The response of single guard and down hair mechanoreceptors to moving air-jet stimulation

The response of single guard and down hair mechanoreceptors to moving air-jet stimulation

R H Ray et al. Brain Res. .

Abstract

The response properties of single guard (G) and down (D) hair afferent nerve fibers innervating the hairy skin of the hindlimb were studied in acute barbiturate-anesthetized cats. The purpose of the study was to identify and analyze the relative contribution of those stimulus features determining the discharge patterns evoked in single afferents by a fine air-jet stimulus moving across the skin and varying in force, velocity, position, direction and orientation. The response of single G hair afferents to moving air-jet stimuli reveals that the responsiveness of each fiber to stimuli with arbitrary orientation, direction and position within the receptive field (RF) displays an optimum velocity sensitivity which is not predictable from punctate data. Although the response pattern is remarkably consistent for each moving stimulus condition, there are significant differences in response as a function of stimulus orientation, direction and velocity.

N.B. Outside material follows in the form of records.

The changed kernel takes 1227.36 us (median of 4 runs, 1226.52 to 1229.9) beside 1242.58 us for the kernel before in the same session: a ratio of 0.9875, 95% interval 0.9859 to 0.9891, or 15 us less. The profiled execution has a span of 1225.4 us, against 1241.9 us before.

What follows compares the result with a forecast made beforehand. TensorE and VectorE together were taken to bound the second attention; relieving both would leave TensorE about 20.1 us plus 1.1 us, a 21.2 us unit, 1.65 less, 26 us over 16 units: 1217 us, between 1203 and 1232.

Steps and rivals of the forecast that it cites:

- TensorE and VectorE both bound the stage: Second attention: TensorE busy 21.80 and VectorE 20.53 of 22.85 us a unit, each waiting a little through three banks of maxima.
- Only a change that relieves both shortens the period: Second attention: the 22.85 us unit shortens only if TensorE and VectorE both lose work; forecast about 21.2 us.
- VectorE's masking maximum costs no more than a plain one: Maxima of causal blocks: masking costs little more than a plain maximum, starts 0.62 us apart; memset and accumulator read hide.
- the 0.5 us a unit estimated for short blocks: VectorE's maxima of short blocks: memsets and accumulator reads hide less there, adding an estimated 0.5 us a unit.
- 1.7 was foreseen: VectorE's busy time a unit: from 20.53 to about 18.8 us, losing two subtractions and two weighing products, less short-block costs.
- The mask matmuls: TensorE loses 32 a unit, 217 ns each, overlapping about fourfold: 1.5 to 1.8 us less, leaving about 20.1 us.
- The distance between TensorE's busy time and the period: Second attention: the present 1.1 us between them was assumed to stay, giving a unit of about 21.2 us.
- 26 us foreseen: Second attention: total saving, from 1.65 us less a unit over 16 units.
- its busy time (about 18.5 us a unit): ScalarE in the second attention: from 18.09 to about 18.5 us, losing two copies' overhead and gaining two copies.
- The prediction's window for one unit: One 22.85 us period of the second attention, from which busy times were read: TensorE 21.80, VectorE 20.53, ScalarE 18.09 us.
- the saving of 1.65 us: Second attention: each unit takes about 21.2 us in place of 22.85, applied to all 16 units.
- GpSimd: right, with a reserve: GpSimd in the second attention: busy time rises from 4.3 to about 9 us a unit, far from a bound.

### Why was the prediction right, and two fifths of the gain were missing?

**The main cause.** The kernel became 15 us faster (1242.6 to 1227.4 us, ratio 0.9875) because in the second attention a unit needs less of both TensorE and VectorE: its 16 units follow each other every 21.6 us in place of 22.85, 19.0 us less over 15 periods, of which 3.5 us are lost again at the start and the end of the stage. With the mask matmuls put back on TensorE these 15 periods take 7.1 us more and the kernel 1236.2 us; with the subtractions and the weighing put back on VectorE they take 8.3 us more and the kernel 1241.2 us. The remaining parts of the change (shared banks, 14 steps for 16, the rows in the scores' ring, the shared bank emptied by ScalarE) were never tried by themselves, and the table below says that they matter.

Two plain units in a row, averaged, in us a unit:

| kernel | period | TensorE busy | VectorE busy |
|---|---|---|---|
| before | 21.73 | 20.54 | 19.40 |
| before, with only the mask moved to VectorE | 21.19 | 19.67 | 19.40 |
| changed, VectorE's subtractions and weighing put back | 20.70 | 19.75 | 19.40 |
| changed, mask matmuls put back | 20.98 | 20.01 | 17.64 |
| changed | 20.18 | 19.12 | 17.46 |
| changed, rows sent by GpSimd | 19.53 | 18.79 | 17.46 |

RF 'maps' constructed from the responses evoked as the air-jet traverses the skin reveal multiple zones of high and low sensitivity. The distribution of sensitive zones is remarkably consistent for maps constructed with stimuli varying in orientation, direction and velocity. It is apparent that the principal determinant of the response for a given stimulus traverse is the spatial distribution of sensitive spots throughout the RF. Although noticeably more uniform in sensitivity, the RFs of D hair afferents demonstrate similar properties. These findings indicate that G and D hair afferent nerve fibers respond more vigorously to moving stimuli than to stationary displacement and display complex RF inhomogeneities which must be taken into account for the study of central neuronal information processing and feature extraction.